▶ [REQUIRED WORK] Your output should be the lines of the entries below, exactly, from the first one through the line that holds "s = 1.0 / np.sqrt(C)".

▶ [Data extracted from a collection]
- - - - -
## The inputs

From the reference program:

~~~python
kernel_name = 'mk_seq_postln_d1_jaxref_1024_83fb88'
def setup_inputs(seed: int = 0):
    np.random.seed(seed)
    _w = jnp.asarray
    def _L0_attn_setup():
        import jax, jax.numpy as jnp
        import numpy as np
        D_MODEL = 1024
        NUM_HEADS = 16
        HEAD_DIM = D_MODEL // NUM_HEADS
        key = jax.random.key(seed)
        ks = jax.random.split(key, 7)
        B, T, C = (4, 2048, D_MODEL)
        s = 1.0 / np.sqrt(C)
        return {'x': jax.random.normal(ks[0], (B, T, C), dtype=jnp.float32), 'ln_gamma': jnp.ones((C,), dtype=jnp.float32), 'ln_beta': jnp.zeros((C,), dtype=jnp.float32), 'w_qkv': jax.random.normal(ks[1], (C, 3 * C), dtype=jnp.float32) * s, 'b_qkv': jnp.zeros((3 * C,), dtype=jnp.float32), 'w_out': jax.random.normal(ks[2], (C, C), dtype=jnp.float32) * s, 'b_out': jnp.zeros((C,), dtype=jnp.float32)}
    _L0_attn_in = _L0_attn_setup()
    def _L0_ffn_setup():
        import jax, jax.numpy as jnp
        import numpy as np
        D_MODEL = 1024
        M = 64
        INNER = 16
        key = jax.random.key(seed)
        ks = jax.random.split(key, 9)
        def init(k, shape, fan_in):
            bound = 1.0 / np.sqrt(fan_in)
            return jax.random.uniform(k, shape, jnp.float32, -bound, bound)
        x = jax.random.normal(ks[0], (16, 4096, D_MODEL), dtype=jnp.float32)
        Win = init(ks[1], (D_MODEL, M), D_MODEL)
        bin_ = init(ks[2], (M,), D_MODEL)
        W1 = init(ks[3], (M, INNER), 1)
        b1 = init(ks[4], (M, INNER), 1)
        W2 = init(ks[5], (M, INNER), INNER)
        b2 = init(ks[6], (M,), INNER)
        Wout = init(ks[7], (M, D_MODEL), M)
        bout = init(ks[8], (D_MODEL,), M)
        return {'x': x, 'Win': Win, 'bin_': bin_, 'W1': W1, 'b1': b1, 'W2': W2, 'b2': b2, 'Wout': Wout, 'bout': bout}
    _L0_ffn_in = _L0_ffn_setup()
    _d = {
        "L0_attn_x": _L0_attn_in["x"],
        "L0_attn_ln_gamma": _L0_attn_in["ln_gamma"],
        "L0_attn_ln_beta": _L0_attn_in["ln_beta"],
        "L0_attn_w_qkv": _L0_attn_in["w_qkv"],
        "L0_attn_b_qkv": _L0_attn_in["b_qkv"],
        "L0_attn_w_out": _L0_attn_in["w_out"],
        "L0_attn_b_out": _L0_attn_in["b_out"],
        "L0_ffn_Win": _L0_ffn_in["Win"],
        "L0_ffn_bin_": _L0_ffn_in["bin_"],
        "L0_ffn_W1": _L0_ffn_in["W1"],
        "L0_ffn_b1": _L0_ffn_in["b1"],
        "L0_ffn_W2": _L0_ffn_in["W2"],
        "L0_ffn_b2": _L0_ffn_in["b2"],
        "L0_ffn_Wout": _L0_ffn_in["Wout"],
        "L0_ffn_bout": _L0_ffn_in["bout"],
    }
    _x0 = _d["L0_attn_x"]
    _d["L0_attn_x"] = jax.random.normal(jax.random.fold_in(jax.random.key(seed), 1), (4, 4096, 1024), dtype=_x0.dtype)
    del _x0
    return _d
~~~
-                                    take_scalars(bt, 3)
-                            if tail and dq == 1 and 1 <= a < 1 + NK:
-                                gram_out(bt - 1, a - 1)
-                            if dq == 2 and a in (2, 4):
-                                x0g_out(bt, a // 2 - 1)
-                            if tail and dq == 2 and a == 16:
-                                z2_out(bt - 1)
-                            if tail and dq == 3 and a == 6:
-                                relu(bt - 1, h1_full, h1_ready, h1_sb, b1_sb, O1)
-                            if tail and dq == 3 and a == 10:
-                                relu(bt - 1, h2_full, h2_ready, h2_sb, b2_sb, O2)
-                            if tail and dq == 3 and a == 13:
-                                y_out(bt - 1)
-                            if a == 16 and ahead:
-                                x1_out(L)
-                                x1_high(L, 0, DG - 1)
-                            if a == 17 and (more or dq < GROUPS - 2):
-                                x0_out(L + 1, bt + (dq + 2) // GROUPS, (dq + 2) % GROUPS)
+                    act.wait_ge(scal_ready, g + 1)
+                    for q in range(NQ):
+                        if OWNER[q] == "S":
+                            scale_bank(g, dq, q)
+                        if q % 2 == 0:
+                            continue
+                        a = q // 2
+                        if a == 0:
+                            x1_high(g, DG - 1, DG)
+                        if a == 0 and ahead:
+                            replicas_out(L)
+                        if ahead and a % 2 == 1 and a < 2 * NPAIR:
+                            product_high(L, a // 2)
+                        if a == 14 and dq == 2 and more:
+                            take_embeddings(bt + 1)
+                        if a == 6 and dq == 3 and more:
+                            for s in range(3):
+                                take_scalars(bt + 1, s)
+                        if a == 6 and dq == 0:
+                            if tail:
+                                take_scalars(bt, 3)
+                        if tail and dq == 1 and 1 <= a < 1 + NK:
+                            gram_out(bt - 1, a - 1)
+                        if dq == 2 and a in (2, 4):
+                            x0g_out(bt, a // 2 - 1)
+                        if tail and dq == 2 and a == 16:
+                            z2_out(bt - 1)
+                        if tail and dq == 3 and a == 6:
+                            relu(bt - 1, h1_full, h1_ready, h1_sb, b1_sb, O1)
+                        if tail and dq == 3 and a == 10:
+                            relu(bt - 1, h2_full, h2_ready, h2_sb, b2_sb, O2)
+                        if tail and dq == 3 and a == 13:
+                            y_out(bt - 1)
- - - - -
▶ [ANSWER SECTION]
## The inputs

From the reference program:

~~~python
kernel_name = 'mk_seq_postln_d1_jaxref_1024_83fb88'
def setup_inputs(seed: int = 0):
    np.random.seed(seed)
    _w = jnp.asarray
    def _L0_attn_setup():
        import jax, jax.numpy as jnp
        import numpy as np
        D_MODEL = 1024
        NUM_HEADS = 16
        HEAD_DIM = D_MODEL // NUM_HEADS
        key = jax.random.key(seed)
        ks = jax.random.split(key, 7)
        B, T, C = (4, 2048, D_MODEL)
        s = 1.0 / np.sqrt(C)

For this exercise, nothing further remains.